- STORED DATA:

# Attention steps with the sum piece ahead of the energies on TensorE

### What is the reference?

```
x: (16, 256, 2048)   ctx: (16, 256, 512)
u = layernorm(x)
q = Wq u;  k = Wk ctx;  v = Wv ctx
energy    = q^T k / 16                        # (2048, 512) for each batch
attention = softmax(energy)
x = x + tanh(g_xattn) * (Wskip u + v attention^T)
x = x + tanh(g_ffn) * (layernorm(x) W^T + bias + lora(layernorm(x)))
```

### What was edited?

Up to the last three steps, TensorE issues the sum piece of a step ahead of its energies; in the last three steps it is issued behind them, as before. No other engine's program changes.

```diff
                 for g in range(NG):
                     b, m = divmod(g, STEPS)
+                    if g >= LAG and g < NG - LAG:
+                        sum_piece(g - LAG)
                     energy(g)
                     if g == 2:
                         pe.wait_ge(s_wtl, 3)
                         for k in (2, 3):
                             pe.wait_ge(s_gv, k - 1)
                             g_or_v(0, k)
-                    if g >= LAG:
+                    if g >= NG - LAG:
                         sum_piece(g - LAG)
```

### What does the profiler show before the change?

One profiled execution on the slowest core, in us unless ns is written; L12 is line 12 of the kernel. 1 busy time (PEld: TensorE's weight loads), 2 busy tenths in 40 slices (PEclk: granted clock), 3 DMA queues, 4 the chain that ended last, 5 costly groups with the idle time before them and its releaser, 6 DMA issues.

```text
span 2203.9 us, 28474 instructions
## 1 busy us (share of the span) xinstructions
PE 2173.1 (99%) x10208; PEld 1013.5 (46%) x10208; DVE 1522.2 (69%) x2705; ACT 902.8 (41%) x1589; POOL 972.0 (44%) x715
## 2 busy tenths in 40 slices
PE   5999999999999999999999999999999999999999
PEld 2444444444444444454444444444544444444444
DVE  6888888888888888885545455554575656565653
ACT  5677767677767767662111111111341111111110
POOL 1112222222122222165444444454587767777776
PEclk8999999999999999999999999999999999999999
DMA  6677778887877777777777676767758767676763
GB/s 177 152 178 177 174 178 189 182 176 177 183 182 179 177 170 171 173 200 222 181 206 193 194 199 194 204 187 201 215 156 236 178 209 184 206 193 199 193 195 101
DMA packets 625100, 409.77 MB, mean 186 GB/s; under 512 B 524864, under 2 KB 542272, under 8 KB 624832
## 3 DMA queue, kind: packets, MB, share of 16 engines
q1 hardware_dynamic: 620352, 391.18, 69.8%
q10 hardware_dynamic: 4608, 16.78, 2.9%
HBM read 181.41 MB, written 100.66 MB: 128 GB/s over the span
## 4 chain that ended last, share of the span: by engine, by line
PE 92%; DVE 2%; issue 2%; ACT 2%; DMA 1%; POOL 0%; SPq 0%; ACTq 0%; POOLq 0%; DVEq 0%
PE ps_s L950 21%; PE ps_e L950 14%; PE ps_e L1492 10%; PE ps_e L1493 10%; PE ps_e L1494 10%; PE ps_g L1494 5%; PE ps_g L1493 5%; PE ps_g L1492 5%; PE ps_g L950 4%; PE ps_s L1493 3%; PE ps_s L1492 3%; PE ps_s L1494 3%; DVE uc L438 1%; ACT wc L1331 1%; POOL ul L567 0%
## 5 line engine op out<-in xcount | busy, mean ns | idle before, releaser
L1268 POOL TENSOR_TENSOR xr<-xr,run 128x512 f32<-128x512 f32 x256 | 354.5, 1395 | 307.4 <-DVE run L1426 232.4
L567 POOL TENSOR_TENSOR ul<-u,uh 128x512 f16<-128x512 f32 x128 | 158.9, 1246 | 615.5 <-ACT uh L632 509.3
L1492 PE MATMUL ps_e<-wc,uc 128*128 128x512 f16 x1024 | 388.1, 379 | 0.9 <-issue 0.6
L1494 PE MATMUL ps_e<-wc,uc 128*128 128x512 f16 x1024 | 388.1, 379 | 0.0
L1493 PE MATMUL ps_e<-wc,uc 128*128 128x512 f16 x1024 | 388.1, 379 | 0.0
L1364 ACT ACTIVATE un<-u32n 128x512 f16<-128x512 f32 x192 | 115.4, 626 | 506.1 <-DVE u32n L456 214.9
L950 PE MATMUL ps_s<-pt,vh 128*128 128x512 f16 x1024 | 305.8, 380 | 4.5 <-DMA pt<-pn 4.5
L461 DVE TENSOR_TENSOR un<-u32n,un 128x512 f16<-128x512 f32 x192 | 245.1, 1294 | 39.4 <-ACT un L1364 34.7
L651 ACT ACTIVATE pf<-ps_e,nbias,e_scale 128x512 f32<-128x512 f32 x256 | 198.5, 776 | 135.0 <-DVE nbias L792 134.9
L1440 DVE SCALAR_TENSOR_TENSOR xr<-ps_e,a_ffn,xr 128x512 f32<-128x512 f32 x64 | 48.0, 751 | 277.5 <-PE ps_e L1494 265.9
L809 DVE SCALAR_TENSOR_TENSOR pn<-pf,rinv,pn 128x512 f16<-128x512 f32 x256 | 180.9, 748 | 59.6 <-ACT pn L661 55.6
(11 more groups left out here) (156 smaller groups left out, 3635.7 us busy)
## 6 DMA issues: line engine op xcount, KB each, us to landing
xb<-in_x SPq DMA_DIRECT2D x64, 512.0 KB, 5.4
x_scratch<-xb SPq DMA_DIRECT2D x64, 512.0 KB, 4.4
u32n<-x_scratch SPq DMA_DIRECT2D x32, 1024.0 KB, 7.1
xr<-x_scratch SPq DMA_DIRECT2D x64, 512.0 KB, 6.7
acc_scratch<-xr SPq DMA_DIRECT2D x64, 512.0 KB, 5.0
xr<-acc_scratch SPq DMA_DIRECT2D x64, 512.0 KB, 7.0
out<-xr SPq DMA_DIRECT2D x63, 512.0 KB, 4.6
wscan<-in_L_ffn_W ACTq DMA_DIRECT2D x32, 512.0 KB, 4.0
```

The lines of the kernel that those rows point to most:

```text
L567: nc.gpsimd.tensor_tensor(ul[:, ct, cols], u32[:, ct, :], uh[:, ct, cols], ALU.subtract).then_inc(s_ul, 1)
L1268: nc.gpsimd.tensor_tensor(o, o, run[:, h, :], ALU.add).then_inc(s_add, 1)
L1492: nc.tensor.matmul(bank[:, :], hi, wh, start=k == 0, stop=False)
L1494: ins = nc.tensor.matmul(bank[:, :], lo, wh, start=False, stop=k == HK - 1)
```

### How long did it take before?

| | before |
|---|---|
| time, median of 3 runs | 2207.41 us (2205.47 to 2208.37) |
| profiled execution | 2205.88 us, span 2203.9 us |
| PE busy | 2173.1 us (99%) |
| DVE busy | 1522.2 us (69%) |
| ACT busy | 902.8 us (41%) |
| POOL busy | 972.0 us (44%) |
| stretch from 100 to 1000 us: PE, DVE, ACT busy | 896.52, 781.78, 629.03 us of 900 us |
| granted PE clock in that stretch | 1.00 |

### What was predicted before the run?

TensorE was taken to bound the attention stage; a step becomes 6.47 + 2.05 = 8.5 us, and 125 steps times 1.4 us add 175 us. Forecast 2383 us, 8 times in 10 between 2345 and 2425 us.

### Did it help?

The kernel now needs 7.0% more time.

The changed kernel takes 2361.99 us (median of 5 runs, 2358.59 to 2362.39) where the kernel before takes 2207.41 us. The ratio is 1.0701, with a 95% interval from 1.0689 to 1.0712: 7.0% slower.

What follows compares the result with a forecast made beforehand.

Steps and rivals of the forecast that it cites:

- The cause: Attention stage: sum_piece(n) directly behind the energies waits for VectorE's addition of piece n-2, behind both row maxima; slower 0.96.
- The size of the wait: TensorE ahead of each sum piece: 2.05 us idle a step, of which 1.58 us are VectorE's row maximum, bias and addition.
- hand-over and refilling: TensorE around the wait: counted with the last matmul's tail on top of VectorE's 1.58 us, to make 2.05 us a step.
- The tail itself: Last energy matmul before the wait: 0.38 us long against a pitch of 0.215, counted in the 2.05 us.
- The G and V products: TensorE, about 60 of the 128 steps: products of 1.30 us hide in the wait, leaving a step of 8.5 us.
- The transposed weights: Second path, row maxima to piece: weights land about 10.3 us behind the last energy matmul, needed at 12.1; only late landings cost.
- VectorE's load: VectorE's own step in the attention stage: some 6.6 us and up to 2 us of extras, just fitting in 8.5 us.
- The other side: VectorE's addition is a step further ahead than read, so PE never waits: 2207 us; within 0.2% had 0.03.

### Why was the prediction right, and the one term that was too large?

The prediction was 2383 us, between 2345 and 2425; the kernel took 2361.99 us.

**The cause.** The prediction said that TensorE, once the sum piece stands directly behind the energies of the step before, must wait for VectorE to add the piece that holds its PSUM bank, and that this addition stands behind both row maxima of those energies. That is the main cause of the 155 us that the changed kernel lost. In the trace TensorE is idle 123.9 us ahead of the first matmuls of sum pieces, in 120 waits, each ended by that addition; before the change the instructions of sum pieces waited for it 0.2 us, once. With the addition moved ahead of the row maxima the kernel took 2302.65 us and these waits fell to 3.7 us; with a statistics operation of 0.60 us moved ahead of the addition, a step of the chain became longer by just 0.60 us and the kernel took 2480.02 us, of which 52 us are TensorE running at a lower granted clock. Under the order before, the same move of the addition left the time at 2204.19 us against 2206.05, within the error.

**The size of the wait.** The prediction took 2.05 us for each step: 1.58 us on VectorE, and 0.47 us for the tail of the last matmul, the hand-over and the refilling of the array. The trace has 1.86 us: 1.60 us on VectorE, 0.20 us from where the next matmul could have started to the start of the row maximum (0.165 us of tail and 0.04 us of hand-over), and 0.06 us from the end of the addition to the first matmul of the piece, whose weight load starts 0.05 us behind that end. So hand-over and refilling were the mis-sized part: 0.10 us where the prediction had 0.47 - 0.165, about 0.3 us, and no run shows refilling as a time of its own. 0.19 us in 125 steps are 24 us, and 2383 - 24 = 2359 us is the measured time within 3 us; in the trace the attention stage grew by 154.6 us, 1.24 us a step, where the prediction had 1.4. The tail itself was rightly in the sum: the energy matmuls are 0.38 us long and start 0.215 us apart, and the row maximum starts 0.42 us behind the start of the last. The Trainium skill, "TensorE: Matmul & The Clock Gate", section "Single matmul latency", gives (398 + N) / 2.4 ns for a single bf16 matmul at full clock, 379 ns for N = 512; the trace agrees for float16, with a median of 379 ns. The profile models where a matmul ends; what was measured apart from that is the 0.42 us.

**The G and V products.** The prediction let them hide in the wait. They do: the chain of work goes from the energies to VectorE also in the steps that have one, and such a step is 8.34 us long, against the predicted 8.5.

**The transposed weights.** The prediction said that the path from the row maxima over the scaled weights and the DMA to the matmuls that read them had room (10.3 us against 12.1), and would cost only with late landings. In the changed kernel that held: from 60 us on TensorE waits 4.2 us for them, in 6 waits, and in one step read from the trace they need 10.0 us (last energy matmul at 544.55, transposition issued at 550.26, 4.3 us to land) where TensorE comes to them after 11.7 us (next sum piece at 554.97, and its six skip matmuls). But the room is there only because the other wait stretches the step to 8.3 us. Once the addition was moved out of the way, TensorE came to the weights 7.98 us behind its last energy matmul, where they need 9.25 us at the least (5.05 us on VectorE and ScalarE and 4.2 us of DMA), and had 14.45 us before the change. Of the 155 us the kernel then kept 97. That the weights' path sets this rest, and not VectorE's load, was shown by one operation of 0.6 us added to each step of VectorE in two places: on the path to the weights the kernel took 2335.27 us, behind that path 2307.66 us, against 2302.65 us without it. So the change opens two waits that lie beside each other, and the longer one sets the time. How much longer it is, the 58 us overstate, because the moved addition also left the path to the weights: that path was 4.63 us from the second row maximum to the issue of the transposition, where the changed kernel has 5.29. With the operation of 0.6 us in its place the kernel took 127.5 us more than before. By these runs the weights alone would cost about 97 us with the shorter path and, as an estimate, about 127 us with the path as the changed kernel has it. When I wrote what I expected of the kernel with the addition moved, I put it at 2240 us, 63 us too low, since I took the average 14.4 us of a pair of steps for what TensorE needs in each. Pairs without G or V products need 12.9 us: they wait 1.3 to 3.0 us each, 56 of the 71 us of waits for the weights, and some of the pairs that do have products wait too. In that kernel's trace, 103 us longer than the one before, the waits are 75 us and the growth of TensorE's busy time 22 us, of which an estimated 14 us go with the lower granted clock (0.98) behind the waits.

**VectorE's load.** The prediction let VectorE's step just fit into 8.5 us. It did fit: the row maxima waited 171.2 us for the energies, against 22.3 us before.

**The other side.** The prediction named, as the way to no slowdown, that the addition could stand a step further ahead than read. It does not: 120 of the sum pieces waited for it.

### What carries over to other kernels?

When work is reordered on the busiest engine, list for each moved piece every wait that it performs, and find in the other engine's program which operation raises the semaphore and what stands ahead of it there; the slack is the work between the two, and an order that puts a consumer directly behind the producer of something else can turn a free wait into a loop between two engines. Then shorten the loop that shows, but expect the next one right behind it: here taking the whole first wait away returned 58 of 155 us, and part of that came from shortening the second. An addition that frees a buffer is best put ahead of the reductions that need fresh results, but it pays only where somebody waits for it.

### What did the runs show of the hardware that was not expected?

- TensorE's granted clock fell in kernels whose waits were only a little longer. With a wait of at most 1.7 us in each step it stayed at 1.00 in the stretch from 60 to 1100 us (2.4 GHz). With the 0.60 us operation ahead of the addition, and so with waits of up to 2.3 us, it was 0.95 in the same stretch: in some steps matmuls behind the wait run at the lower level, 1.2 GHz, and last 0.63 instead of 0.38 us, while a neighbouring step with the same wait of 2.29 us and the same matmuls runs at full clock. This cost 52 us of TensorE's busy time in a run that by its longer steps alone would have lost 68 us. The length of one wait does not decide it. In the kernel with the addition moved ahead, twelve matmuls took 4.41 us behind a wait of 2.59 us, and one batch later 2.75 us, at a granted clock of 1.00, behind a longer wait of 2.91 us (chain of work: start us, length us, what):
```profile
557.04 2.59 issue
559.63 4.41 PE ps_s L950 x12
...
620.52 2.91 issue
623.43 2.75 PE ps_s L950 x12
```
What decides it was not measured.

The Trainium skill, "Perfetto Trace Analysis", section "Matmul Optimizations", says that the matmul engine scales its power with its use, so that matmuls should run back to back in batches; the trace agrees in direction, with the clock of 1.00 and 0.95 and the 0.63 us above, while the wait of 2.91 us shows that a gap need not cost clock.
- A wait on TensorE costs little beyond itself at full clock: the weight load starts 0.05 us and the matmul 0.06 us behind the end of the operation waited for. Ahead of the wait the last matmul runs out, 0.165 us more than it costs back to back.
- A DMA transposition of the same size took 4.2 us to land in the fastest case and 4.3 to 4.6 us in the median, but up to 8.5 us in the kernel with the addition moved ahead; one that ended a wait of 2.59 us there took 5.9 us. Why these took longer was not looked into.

- WHAT YOU SHOULD DO:
Set down, from the entries above, exactly the lines from the one with "- hand-over and" up to and including the one with "- The G and", and no other lines.

- TASK RESULT:
- hand-over and refilling: TensorE around the wait: counted with the last matmul's tail on top of VectorE's 1.58 us, to make 2.05 us a step.
- The tail itself: Last energy matmul before the wait: 0.38 us long against a pitch of 0.215, counted in the 2.05 us.
- The G and V products: TensorE, about 60 of the 128 steps: products of 1.30 us hide in the wait, leaving a step of 8.5 us.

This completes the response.